The only problem is that this can potentially eat up a lot of memory but the subset of “bad” tetrahedra in the mesh will hopefully diminish as I repair them.

Would I be able to somehow used shared memory for this also? This is one of the first times I’ve ever really thought about memory accesses in CUDA.

i would:

a) have the host extract the subset to help the device with global memory access

now, the device should be able to access data like this:
const int4 t = ((int4* ) mesh)[thread_id];

instead of:

const int4 t = ((int4* ) mesh)[ta_id];

because:

const int ta_id = which_tetrahedron[tid];

is ‘non-ideal’

b) have the host tend to hashes, as part of extraction, such that the device can skip this:

if (128_bit_hash[tid - 1] == 128_bit_hash[tid])

c) have the host arrange and forward the necessary data to the device like this:

float* opposite_point;
float4* the_vertices;

i do not see this wasting anything

both arrays are access by the device, like this: array[threadId]

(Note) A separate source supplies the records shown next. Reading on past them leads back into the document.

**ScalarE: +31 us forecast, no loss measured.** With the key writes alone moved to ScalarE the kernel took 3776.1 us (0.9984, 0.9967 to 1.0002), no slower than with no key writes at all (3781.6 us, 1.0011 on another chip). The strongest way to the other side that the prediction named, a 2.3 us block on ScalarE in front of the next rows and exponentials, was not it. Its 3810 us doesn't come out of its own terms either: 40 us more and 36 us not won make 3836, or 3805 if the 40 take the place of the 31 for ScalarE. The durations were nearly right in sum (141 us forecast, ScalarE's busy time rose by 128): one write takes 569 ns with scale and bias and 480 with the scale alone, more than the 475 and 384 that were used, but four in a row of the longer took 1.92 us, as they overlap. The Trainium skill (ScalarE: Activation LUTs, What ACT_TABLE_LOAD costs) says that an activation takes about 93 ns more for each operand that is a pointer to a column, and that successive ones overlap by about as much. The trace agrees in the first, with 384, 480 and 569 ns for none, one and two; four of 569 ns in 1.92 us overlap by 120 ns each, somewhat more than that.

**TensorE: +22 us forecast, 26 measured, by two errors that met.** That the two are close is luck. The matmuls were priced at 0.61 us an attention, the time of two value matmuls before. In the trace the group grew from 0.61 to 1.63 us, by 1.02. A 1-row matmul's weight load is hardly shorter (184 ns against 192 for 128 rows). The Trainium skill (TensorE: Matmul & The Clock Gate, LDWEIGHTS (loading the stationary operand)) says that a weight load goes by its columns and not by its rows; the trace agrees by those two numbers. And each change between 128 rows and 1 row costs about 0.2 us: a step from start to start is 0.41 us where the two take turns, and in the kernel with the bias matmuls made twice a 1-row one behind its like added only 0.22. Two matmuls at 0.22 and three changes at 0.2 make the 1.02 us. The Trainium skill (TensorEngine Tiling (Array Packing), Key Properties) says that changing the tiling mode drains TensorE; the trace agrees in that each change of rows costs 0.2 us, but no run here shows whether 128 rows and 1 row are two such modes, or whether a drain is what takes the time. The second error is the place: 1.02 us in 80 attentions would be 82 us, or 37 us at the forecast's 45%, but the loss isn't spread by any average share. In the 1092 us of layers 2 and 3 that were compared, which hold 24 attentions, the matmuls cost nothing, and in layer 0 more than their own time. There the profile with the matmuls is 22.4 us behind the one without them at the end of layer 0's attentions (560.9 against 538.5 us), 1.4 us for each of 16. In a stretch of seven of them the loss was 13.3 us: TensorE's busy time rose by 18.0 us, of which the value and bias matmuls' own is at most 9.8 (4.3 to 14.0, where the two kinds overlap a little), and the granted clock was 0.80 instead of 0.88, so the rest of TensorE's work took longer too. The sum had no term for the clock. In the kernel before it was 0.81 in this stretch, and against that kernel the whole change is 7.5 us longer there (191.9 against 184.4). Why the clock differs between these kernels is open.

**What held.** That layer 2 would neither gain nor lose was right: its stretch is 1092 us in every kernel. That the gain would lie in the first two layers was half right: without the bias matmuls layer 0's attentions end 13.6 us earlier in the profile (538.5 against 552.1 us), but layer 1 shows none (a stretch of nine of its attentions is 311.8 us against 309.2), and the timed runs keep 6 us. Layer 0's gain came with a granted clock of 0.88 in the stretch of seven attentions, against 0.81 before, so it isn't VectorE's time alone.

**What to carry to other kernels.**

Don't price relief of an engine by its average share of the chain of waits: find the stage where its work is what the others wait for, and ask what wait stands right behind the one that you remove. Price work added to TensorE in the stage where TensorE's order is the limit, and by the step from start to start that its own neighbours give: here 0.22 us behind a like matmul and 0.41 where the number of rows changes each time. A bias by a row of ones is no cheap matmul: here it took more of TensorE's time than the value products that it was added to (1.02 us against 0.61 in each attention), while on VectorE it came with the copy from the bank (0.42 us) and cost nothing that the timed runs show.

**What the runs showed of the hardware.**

d) process the subset of tetras in batches, to limit the device waiting for the host:

host:

for batch size and subset size;
remaining_count = subset;
while remaining_count > 0
{
extract and compact batch - sequentially load array to be passed to device; offset as necessary
issue a kernel in stream s;
increment the stream; roll-over/ reset stream if stream == max stream;
subtract from remaining count, batch size;
}

now, the device can start processing the moment a batch is ready, rather than waiting for the host to pre-process all tetras from the subset first

Jimmy, you’re a genius!

You’ve literally opened me up to a brand new of thinking that I had either previously ignored or had just not been exposed too.

I think I can use this to solve many problems and it’s so genius. The CPU is busy arranging and preparing data to exploit the GPU and batching allows occupation of both hardwares. Holy poop. This… This changes the game!